To add to Stevens answer and give a basic circuit, here is one using LEDs with a Vf of ~2V, based around an N-channel MOSFET:
This is based on a typical LDR resistance range of 12kΩ (light) to 200kΩ (dark). If your LDR covers a different range you will have to alter the resistance values. You may want to add a cap (e.g. >1uF) between gate and ground to filter any noise present and ensure LEDs don't flicker.
R4 and R5 form a voltage divider to bring the 48V down to a bit less than 9.6V (as R4 is in parallel with R2 + R3) at the top of R2. Most MOSFETs don't like too high a voltage on their gate (MOSFET shown actually has 20V Vgs max), so keeping it under 10V is a good idea. Also make sure the MOSFET you use is rated for above 48V drain to source breakdown voltage (this one is rated at 75V). One more thing, given the highish voltage, you must be careful to ensure none of the components dissipate more power than they should.
Then R2 and the LDR form a divider to control the gate voltage. The gate threshold (turn on) voltage of this the IRFP2907 is between 2V(min) and 4V(max), so we want the gate voltage to pass through 4V about halfway through the LDR range.
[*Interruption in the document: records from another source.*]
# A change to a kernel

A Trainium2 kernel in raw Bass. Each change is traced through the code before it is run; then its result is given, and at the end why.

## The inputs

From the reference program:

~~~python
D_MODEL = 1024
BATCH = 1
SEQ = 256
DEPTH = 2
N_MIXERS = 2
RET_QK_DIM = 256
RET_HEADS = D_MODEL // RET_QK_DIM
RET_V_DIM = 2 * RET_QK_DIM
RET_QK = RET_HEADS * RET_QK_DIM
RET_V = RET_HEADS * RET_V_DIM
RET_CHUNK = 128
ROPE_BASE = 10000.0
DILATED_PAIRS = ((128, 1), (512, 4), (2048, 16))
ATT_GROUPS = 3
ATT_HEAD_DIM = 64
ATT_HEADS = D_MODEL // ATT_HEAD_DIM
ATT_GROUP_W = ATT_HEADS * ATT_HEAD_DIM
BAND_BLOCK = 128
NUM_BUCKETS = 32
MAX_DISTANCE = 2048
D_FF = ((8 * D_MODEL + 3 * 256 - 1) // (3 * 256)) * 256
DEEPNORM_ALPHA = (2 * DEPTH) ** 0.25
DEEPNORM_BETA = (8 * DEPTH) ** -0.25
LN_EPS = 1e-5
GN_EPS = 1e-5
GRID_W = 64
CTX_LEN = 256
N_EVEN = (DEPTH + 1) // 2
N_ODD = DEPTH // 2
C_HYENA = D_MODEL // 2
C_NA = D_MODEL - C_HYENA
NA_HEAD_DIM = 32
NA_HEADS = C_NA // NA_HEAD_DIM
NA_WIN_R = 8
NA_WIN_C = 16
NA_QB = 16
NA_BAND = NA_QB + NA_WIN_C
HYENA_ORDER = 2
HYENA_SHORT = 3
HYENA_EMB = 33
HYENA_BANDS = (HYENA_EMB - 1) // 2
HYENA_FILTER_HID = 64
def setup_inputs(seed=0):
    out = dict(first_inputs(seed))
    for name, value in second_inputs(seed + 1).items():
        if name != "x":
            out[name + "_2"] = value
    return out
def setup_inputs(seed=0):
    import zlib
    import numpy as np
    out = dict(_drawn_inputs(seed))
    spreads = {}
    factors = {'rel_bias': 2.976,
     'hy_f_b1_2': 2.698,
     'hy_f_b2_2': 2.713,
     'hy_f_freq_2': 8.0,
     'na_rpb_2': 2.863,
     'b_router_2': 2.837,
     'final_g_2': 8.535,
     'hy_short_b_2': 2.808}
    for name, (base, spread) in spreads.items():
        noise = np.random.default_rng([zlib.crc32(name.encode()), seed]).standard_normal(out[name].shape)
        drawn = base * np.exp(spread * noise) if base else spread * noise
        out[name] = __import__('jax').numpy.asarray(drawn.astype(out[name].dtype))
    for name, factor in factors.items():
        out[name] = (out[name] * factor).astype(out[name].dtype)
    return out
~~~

So a rough calculation, assuming ~9V at the top of R2, and 100kΩ for LDR halfway:
(100kΩ / (4.5V / 9V)) - 100kΩ = 100kΩ needed for R2
To check -> 9V * (100k / (100k + 100k) = 4.5V
Using these values, here is a simulation of the LED current over the LDR resistance range:
The LEDs switch on when the LDR reaches around 90kΩ, which is close enough. You could use a pot for R2 if you want to have the ability to adjust at what light level the LEDs turn on.